Mi abuelo no padeció silicosis pero sufrió un accidente con el hachu en su rodilla derecha y le quedó sin el juego de ésta y cojo para siempre. Trabajaba en las minas del Meruxalín, situado al norte del pico Palacio, dando vista al Concejo de Laviana. Tenía que subir desde La Bobia a estas montañas y bajar desde la Campa La Taza hasta el Meruxalin, con una pendiente que, al mínimo despiste, te marchas a rodar y te matas sin remedio, eso estando seco, si hay nieve el peligro se multiplica.

Situación de la mina del Meruxalín, al otro lado de la montaña

Esta cordillera nace en el Pontón Sotrondio a 206 m. de altitud

Esta cadena de montañas, pasa por el pico Violiu, pico La Colla, atraviesa por la Muezca de La Bobia (600 m.) hasta la campa Les Formigues, campa Xumperia, Xierru Laurfal, pico Llavayu (850 m.) y va a enlazar con el cordal que va hasta el pico Tres Concejos (1250 m.) y La Collaona (850 m.), cerca Cabañaquinta. En esta cadena de montañas hay una bonita ruta para caminar que muchas veces la atravesamos por afición a la montaña. Nace en La Corcia, en el concejo de Laviana, y sube por La Juecora, picu Rosellón (750 m.) la campa de éste (710 m.), Picu Secadielles o campa Los Árboles (800 m.), La Peña El Cuervu (999.m), pico La Sereal (981 m.)  y su campa, El Tretu. Desde ésta se puede tomar una pista que llega hasta el alto de La Colladiella de Santa Bárbara (848 m.), donde está el Monumento al Mineru, dominando el valle de Turon.

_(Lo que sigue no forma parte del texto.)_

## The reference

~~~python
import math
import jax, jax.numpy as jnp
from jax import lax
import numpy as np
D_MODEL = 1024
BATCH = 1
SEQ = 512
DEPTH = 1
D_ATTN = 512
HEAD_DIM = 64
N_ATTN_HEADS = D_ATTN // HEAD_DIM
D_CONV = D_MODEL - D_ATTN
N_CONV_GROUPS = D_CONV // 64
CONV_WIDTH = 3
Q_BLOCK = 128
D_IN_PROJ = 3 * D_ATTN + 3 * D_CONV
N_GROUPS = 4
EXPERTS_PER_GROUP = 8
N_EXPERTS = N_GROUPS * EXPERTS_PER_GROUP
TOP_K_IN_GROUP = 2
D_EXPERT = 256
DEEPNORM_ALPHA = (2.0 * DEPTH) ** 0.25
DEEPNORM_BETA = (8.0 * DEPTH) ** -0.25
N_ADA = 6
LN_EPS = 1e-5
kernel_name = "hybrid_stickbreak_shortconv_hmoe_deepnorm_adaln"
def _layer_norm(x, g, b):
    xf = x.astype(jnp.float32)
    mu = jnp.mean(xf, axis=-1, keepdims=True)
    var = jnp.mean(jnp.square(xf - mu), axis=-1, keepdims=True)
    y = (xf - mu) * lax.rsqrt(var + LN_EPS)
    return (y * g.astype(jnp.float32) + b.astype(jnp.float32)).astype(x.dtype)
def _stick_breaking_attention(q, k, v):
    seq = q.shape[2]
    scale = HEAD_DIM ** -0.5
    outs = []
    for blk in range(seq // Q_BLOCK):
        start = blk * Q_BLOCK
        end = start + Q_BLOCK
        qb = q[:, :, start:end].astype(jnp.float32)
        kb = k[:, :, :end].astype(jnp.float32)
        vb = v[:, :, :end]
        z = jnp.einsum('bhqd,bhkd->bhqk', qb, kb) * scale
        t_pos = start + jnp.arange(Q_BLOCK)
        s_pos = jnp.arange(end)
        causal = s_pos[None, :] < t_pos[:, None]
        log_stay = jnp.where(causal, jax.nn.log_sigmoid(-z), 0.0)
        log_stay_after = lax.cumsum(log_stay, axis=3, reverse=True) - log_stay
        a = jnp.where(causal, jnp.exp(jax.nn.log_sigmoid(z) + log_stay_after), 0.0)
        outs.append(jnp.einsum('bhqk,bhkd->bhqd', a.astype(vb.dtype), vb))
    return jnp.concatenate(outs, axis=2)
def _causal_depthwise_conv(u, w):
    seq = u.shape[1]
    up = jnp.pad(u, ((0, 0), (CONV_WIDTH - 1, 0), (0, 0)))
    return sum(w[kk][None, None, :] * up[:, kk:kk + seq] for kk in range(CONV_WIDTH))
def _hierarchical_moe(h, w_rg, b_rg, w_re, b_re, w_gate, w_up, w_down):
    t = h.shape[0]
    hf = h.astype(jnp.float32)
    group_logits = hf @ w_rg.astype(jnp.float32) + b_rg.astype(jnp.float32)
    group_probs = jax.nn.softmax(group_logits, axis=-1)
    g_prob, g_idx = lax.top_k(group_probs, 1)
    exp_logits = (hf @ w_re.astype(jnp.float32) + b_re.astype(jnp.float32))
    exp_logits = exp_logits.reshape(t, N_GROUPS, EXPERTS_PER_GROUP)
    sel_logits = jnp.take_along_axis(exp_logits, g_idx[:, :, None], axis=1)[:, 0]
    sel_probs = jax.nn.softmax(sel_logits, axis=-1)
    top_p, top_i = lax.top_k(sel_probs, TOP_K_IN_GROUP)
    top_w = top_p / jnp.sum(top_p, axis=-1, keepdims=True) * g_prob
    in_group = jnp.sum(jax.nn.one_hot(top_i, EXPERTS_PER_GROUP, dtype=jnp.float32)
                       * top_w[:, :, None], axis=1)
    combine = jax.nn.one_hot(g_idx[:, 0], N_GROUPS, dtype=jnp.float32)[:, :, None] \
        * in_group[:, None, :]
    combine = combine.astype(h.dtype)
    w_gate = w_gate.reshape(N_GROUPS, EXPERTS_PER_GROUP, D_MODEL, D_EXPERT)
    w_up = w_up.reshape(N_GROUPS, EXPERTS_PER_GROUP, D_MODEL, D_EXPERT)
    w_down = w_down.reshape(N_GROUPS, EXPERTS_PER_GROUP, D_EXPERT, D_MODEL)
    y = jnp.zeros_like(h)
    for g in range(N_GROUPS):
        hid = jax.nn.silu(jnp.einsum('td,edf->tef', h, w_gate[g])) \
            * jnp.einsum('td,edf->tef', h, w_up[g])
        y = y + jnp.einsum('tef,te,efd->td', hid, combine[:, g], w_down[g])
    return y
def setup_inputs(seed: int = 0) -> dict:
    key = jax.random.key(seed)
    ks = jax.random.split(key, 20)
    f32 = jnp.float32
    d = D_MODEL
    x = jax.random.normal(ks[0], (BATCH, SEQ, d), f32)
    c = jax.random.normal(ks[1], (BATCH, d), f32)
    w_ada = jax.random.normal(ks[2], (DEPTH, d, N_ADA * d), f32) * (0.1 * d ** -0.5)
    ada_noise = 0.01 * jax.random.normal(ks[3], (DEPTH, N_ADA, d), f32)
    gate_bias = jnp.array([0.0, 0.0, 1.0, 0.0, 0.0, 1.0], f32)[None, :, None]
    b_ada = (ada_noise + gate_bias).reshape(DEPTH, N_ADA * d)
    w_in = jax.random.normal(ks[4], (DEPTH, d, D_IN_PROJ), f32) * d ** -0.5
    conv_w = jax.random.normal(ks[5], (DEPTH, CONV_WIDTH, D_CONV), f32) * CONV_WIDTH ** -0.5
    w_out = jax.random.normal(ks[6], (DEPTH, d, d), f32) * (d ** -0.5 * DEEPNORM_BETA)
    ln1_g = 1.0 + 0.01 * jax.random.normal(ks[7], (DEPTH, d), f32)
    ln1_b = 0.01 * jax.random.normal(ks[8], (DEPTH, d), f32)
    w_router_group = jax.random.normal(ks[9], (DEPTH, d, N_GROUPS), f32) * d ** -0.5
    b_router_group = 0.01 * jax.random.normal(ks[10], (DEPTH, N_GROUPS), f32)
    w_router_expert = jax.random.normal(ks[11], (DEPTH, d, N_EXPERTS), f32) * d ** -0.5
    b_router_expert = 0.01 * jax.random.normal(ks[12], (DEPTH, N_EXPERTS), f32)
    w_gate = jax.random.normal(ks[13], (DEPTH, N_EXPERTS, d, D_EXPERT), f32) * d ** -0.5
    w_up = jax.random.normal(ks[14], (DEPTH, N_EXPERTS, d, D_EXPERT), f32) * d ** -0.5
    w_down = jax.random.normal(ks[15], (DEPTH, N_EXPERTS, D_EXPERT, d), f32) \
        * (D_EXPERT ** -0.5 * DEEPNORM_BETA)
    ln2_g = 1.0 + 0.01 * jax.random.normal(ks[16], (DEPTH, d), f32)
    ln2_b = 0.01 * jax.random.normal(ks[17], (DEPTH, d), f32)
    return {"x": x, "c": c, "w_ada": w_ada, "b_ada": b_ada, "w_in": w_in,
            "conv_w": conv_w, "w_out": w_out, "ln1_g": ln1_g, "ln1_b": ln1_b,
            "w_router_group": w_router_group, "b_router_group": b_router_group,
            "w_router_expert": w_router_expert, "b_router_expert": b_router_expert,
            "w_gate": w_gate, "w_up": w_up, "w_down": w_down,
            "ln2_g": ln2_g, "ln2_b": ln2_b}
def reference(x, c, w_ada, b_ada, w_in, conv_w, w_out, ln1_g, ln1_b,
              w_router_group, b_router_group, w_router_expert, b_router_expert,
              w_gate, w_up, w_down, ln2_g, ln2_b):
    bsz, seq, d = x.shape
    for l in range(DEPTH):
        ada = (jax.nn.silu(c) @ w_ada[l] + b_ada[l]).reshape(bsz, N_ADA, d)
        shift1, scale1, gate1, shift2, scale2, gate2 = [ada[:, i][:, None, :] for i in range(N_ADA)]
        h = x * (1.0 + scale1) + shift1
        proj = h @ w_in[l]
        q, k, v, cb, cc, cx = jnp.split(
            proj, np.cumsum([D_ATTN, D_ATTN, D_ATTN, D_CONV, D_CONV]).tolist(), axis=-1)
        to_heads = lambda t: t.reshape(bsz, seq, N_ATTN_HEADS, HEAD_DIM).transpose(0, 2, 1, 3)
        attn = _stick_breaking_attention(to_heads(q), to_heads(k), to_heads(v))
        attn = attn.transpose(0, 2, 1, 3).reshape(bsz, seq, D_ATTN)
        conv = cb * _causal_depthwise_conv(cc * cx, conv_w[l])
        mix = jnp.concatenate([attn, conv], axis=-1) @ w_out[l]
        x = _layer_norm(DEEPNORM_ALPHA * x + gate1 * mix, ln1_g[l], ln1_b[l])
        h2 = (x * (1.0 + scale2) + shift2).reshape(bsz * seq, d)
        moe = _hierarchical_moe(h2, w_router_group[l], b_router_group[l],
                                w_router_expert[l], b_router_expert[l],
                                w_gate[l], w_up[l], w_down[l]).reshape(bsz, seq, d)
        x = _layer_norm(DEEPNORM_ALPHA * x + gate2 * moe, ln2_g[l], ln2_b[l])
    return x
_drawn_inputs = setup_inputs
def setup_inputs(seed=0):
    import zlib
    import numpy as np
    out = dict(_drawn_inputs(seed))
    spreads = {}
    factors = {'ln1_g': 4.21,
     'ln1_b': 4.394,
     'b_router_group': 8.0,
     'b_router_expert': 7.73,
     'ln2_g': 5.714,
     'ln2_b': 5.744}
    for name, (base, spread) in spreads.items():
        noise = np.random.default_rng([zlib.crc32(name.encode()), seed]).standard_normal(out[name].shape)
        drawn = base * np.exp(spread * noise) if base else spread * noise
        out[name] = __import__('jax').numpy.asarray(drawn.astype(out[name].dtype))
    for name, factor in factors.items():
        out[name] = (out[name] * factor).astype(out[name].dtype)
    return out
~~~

Esta cordillera desde La Bobia hasta el Meruxalín, es la que todos los días tenía que atravesar mi abuelo de noche, hora y media para ir y otro tanto para regresar. En el invierno, con fuertes nevadas, tormentas, lluvias y heladas y en el verano, con mucho calor. La mina donde trabajaba estaba situada al otro lado de la montaña que se ve en la imagen. Le llevaba mucho tiempo recorrer esa pendiente tan pronunciada, como sería esta parte del monte que hasta las ovejas se despeñaban.  

Tenía que entrar al trabajo a las seis de la mañana, así que se levantaba a las cuatro y, como no había reloj, era el canto del gallo el que lo despertaba. El gallo normalmente canta alrededor de las cuatro de la madrugada pero si es temporero, al cambio del tiempo cantan a las doce de la noche y como no sabía si era la hora o no, se levantaba y cuando llegaba a la mina aún no había nadie, atizaba el fuego en la chabola y a esperar que llegara la hora y el resto de los mineros.

Además del pesado camino y del duro trabajo en la mina, debería pelear con el maldito “grisú”, por lo peligroso que es.